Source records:
◇ ◇ ◇
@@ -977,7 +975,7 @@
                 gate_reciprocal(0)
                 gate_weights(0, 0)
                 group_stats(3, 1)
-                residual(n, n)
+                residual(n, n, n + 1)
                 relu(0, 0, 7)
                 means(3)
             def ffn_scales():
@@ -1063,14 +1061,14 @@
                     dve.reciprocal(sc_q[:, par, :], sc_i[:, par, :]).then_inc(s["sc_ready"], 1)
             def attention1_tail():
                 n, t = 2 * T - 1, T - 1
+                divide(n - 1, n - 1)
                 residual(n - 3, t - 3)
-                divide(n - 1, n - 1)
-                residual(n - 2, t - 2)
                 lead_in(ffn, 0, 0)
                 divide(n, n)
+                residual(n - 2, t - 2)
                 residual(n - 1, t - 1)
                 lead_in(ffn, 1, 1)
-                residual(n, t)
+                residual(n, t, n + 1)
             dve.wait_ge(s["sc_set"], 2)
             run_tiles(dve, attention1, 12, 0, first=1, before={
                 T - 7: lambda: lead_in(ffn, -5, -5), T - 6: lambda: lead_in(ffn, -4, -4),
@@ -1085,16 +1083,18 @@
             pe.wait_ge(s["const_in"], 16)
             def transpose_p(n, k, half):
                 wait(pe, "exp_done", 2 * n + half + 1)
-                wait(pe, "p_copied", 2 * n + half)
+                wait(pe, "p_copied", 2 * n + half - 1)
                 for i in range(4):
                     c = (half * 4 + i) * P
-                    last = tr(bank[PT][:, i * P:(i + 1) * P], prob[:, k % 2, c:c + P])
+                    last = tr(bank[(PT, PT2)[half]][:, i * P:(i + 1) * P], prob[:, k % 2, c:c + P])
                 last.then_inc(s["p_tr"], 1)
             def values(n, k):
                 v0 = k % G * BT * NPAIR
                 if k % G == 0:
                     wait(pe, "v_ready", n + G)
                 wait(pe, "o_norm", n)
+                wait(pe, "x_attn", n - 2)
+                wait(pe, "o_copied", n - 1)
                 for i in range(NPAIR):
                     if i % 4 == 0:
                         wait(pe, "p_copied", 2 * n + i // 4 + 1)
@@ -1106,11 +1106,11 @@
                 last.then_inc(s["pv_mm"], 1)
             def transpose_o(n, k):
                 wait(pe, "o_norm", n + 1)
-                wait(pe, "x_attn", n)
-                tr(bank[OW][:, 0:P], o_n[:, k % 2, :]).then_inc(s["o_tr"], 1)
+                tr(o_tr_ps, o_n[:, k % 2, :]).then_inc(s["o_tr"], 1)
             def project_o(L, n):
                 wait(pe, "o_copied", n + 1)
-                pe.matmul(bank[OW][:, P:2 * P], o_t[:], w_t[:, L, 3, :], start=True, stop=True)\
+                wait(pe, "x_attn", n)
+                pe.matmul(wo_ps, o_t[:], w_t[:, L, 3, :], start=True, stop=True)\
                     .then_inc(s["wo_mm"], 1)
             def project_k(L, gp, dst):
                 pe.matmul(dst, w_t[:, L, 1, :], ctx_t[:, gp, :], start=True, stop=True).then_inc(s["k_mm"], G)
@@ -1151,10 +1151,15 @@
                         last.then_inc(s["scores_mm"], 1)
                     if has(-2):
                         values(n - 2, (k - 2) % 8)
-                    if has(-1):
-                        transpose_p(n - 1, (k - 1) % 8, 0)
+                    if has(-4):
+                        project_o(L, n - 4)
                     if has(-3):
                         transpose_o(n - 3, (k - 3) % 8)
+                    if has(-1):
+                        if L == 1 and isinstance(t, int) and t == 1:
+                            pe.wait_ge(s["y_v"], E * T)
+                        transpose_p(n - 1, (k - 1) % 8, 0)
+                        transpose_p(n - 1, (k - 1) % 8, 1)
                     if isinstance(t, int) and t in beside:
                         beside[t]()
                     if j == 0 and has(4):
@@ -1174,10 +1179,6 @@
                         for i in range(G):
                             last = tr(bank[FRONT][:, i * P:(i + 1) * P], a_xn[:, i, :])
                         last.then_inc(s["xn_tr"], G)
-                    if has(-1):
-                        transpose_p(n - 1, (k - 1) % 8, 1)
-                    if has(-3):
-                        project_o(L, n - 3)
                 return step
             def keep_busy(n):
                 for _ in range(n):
◇ ◇ ◇
PROMPT. Your reply should hold only the lines from the first line of the records through the one with "-1063,14 +1061,14 @@", reproduced word for word.

TASK OUTPUT.
@@ -977,7 +975,7 @@
                 gate_reciprocal(0)
                 gate_weights(0, 0)
                 group_stats(3, 1)
-                residual(n, n)
+                residual(n, n, n + 1)
                 relu(0, 0, 7)
                 means(3)
             def ffn_scales():
@@ -1063,14 +1061,14 @@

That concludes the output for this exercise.